Even before the coronavirus pandemic, half of the UK’s workforce was borrowing money to pay for basic needs. The recent crisis has worsened the financial situation of many and highlighted the need for more holistic workplace savings propositions
Has the Covid crisis changed people’s attitudes towards savings and financial resilience?
The pandemic has shone a spotlight on many people’s lack of financial resilience. Even before this crisis, research from the Money Advice Service indicated 16m people in the UK have less than £100 in accessible funds. This is barely enough to cover the cost of a broken down washing machine, let alone the potential financial difficulties caused by Covid-19.
The coronavirus pandemic is the proverbial rainy day we have long been told to prepare for, and it has highlighted how important it is to have a financial buffer than can be accessed in an emergency.
Research undertaken by Cushon during the lockdown has shown employees now placed far more importance on saving, when compared to similar research from the year before.
Surprisingly, this response was the same from both furloughed and non-furloughed workers, with almost eight out of 10 employees (77.6 per cent) saying Covid had made them realise how important it was to have savings to fall back on.
Has the pandemic changed employers’ attitudes to workplace savings?

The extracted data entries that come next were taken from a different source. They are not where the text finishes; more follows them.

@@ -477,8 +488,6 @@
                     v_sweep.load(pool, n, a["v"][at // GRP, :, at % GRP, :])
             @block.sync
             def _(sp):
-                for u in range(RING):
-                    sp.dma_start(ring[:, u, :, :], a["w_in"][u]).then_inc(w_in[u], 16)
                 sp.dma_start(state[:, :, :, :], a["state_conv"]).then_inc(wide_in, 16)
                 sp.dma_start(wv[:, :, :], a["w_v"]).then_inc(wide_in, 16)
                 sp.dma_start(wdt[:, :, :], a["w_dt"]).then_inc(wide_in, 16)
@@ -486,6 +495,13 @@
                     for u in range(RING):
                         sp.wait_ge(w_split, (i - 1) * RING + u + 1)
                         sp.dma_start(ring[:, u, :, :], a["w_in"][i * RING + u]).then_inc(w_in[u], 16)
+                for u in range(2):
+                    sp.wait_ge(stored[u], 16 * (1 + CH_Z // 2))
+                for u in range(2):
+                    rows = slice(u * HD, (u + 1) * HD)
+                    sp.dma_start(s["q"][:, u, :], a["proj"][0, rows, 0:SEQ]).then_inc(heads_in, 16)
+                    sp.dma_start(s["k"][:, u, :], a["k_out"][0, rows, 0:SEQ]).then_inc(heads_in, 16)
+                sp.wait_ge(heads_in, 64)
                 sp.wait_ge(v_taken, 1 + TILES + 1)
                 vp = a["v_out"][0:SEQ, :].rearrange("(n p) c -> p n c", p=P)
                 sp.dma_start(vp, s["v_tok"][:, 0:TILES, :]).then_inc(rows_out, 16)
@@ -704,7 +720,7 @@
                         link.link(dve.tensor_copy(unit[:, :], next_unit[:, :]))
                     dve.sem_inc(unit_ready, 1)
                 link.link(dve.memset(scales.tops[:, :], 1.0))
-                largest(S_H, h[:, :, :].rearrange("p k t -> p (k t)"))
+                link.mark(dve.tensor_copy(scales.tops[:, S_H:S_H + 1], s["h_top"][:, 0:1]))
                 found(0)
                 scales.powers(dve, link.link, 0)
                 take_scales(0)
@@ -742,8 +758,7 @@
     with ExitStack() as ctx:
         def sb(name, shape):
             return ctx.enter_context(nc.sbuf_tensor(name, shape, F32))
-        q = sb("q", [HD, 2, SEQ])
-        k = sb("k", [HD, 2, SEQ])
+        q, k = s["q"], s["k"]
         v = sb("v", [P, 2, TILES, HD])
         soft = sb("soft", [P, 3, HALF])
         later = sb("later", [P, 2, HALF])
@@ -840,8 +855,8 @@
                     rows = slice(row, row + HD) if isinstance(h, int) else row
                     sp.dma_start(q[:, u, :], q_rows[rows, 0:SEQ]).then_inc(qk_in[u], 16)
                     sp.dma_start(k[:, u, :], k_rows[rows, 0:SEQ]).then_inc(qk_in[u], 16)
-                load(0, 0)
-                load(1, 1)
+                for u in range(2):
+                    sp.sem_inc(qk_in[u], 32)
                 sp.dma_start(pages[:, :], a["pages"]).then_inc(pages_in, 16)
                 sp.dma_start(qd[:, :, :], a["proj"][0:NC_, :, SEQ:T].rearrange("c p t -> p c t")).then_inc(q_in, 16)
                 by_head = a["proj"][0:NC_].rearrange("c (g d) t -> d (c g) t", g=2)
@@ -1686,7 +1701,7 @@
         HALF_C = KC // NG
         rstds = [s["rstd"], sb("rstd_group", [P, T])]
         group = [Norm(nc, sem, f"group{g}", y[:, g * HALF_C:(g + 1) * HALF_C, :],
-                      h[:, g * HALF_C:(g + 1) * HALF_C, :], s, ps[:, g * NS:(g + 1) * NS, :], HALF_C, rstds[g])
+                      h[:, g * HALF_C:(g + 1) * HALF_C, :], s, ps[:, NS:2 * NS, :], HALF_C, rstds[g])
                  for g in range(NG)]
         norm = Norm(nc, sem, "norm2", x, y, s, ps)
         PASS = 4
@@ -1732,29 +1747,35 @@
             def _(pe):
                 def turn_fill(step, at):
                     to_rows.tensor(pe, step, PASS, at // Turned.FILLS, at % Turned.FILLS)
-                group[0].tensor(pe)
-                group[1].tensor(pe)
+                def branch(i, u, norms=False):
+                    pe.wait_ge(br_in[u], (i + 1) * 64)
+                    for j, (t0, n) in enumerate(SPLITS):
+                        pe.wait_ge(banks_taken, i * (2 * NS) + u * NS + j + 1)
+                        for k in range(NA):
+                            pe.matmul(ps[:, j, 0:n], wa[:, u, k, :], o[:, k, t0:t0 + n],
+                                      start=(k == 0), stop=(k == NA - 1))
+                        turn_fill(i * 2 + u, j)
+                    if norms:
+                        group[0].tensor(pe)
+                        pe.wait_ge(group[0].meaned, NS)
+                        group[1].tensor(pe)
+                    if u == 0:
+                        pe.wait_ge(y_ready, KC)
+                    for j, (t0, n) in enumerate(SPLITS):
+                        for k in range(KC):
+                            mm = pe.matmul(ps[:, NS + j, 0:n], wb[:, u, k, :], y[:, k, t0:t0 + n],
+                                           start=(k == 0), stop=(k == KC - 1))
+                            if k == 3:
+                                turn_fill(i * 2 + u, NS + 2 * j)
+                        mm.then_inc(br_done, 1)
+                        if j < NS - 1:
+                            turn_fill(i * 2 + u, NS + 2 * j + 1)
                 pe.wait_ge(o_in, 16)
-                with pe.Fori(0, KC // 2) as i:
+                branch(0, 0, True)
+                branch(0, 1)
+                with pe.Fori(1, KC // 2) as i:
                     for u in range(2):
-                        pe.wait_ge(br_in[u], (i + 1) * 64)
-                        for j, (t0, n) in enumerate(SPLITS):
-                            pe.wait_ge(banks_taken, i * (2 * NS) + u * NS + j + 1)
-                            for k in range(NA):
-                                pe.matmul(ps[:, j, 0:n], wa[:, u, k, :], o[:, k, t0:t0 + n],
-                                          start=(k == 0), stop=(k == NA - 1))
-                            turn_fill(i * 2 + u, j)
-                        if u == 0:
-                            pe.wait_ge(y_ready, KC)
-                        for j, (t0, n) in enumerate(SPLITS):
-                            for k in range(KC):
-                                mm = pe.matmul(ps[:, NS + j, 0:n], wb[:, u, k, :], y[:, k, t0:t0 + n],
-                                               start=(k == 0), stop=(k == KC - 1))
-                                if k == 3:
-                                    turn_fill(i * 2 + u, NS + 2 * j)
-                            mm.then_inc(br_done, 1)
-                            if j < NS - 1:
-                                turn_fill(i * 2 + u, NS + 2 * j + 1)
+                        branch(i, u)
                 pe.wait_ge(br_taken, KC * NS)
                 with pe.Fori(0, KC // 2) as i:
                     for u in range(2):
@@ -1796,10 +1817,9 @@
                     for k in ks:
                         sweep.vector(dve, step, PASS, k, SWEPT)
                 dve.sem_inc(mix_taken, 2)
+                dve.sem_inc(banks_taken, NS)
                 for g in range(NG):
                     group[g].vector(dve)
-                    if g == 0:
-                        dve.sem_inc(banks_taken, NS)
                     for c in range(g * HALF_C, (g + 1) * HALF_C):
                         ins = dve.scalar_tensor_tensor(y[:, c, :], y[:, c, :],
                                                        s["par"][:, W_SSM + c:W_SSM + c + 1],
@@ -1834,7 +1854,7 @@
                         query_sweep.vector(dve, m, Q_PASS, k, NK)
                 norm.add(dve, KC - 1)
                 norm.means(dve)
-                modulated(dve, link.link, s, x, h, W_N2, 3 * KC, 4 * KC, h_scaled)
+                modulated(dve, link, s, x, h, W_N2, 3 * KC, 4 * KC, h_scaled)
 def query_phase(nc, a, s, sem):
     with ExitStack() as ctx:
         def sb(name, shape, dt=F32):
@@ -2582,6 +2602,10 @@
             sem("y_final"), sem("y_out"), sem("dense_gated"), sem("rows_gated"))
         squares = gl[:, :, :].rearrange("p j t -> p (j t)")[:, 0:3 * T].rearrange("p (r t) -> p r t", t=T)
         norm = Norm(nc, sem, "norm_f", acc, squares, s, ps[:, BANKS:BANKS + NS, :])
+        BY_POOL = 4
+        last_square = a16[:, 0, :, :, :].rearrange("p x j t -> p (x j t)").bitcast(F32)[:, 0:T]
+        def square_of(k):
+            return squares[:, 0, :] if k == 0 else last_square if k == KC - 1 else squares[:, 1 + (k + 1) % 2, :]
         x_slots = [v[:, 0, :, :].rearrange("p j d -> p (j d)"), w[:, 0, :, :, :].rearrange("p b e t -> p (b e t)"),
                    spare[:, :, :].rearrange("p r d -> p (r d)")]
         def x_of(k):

A lack of financial resilience isn’t just an issue for employees, it causes problems for employers too. Money worries affect people’s mental health, and this will have a knock on effective for businesses, in terms of productivity, presenteeism and days lost through sickness. The World Health Organisation has estimated that these problems cost the global economy around £1trillion a year.
There is a growing view among employers that they have an important part to play in addressing this issue. Our research found that 83 per cent of employers agreed they had a responsibility to help employees build up savings alongside pension so they would be better prepared for any future crisis.
Why is it important to take a more holistic approach to workplace savings?
For too long workplace saving propositions have been focused primarily on retirement. This pension-centric approach creates problems for employers as pensions tend to be the most expensive employee benefit, but engagement rates are low, particularly among younger employees. This means a low return on investment for employers.
Many employers have tried to address this engagement issue by simply sending out more and more information about pensions.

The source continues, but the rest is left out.